Question 12.5: A surface emits as a blackbody at 1500 K. What is the rate p...

Known: Temperature of a surface that emits as a blackbody.

Find: Rate of emission per unit area over all directions between θ = 0° and 60° and over all wavelengths between λ = 2 and 4 μm.

Schematic:

Assumptions: Surface emits as a blackbody.

Analysis: The desired emission may be inferred from Equation 12.15, with the limits of integration restricted as follows:

E = \int_{0}^{∞}\int_{0}^{2\pi}\int_{0}^{\pi/2}{ I_{λ,e} (λ, θ, \phi)  \cos θ \sin θ  dθ  d\phi  dλ}              (12.15)

ΔE = \int_{2}^{4}\int_{0}^{2\pi}\int_{0}^{\pi/3}{ I_{λ,b}  \cos θ \sin θ  dθ  d\phi  dλ}

or, since a blackbody emits diffusely,

ΔE = \int_{2}^{4}{I_{λ,b}}\left(\int_{0}^{2\pi}\int_{0}^{\pi/3}{\cos θ \sin θ  dθ  d\phi}\right)dλ

ΔE = \int_{2}^{4}{I_{λ,b}}\left(2\pi\frac{\sin^{2}θ}{2}\bigg|^{\pi/3}_{0}\right)dλ = 0.75 \int_{2}^{4}{\pi I_{λ,b}}dλ

Substituting from Equation 12.16 and multiplying and dividing by E_{b}, this result may be put in a form that allows for use of Table 12.2 in evaluating the spectral integration.

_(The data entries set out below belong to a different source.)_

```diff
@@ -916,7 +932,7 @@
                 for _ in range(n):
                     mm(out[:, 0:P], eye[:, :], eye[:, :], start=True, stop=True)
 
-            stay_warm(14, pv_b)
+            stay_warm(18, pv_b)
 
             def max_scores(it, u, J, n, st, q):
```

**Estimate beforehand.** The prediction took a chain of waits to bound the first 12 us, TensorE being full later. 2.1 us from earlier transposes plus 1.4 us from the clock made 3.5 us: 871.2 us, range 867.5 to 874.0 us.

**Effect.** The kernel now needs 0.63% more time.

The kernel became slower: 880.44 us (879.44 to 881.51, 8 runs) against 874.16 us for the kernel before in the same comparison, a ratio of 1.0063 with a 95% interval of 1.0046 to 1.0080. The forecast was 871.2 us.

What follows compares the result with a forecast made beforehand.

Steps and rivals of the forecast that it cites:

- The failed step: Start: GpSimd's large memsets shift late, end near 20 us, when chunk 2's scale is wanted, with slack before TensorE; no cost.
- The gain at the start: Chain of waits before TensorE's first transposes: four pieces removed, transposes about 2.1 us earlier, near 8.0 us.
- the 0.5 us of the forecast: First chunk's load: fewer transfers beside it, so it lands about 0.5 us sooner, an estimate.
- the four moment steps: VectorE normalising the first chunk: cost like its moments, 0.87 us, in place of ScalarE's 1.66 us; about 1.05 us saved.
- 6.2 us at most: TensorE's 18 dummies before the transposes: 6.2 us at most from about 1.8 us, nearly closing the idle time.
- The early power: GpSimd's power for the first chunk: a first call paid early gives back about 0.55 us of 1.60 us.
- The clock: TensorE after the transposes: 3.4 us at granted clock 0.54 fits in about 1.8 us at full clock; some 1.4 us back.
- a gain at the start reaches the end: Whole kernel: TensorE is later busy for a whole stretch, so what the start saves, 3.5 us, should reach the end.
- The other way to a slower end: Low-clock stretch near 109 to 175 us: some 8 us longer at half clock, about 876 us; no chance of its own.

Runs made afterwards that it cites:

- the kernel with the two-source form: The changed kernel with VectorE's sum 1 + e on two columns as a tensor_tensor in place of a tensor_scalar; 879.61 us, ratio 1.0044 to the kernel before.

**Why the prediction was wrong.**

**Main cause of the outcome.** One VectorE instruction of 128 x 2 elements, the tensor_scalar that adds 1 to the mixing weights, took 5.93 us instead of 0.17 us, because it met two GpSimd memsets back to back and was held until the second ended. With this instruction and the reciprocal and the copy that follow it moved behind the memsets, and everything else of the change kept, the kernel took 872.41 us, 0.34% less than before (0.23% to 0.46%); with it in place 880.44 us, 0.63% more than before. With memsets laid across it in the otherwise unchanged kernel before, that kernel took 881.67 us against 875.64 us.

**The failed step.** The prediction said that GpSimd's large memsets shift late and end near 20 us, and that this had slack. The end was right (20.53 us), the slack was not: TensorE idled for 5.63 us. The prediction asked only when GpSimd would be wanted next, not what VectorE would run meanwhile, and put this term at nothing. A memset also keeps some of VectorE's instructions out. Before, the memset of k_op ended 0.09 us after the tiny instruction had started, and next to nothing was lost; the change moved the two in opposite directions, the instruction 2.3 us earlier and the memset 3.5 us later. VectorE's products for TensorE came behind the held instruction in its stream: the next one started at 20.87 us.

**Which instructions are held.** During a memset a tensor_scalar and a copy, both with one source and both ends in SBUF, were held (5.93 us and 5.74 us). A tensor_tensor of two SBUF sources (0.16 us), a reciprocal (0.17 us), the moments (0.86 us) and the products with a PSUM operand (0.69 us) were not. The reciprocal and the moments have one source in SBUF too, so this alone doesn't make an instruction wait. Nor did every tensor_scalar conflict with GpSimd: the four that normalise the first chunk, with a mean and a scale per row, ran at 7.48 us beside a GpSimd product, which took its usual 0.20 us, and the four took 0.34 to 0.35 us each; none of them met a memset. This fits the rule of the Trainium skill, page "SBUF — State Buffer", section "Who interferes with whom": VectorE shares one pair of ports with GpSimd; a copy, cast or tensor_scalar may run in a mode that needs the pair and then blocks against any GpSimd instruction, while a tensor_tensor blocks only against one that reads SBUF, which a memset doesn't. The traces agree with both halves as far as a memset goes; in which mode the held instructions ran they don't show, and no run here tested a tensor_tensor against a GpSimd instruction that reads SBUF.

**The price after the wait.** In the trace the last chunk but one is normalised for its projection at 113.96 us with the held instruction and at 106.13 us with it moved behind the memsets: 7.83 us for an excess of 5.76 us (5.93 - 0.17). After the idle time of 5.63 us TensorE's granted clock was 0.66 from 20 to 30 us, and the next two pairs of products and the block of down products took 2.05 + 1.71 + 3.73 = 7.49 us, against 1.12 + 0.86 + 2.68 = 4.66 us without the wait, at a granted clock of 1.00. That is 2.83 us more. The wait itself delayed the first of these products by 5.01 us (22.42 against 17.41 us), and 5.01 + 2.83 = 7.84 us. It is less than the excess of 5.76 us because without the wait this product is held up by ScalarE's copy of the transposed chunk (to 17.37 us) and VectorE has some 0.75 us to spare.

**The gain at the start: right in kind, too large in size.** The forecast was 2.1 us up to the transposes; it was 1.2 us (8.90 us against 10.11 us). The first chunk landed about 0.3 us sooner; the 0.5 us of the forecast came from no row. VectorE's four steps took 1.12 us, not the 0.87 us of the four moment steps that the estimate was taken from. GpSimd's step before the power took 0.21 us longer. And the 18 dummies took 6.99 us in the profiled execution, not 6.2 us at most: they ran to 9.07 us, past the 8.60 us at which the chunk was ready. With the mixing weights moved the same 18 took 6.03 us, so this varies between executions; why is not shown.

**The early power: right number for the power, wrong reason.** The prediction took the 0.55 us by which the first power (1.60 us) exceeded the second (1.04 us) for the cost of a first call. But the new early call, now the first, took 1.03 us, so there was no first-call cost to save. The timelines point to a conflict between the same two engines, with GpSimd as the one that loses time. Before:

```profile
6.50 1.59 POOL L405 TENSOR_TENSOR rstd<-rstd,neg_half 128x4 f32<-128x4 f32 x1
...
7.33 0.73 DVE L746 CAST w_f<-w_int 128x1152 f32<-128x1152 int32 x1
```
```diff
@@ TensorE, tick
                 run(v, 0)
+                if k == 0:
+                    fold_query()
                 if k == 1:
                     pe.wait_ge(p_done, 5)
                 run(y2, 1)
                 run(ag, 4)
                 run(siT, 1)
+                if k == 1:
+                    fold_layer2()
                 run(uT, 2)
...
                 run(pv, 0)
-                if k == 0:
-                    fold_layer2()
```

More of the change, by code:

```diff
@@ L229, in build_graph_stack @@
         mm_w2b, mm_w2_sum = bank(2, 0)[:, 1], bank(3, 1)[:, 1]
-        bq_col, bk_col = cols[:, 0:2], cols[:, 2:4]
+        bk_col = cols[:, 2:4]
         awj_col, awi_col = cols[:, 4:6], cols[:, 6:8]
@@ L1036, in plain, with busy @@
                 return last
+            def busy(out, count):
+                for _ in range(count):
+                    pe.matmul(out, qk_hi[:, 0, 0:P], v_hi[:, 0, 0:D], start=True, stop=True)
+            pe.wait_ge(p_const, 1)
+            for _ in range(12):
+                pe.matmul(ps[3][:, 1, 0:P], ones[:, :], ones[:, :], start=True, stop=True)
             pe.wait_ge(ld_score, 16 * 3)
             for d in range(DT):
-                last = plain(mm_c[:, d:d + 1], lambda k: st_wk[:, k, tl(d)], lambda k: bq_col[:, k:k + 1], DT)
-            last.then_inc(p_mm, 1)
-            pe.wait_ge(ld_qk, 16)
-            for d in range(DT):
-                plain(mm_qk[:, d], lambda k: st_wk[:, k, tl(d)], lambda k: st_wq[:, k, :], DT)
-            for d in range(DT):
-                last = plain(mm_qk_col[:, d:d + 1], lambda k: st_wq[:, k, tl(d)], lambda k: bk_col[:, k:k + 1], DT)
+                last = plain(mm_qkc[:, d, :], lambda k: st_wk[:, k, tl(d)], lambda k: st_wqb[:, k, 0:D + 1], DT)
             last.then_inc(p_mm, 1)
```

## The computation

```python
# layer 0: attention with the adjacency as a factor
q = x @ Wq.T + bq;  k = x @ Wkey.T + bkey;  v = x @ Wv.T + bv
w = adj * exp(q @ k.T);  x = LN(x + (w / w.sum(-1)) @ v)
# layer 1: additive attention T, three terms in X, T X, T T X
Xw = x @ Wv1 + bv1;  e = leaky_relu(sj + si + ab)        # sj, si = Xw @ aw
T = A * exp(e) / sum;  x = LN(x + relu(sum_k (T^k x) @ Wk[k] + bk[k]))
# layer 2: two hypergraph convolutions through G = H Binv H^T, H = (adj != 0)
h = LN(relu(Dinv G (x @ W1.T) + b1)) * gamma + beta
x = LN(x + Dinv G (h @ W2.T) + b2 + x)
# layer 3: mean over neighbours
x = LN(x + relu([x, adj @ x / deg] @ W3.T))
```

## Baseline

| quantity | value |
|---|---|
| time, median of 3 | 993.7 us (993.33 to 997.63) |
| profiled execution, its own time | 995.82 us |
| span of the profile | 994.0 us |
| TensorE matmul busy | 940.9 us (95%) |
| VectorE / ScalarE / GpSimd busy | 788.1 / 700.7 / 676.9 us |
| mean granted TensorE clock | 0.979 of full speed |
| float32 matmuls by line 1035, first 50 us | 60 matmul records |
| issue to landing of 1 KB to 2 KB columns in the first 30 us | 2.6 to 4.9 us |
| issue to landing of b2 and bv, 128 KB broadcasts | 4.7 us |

In particular,

E_{λ}(λ) = \pi I_{λ,e}(λ)              (12.16)

ΔE = 0.75E_{b} \int_{2}^{4}{\frac{E_{λ,b}}{E_{b}}}dλ = 0.75E_{b} [F_{(0→4)}  –  F_{(0→2)}]

where from Table 12.2

λ_{1}T = 2  μm × 1500  K = 3000  μm · K:\qquad F_{(0→2)} = 0.273

λ_{2}T = 4  μm × 1500  K = 6000  μm · K:\qquad F_{(0→4)} = 0.738

Hence

ΔE = 0.75(0.738  –  0.273)E_{b} = 0.75(0.465)E_{b}

From Equation 12.31, it then follows that

λ_{\max}T = C_{3}              (12.31)

ΔE = 0.75(0.465)5.67 × 10^{-8}  W/m^{2} · K^{4}  (1500  K)^{4} = 10^{5}  W/m^{2}

Comments: The total, hemispherical emissive power is reduced by 25% and 53.5% due to the directional and spectral restrictions, respectively.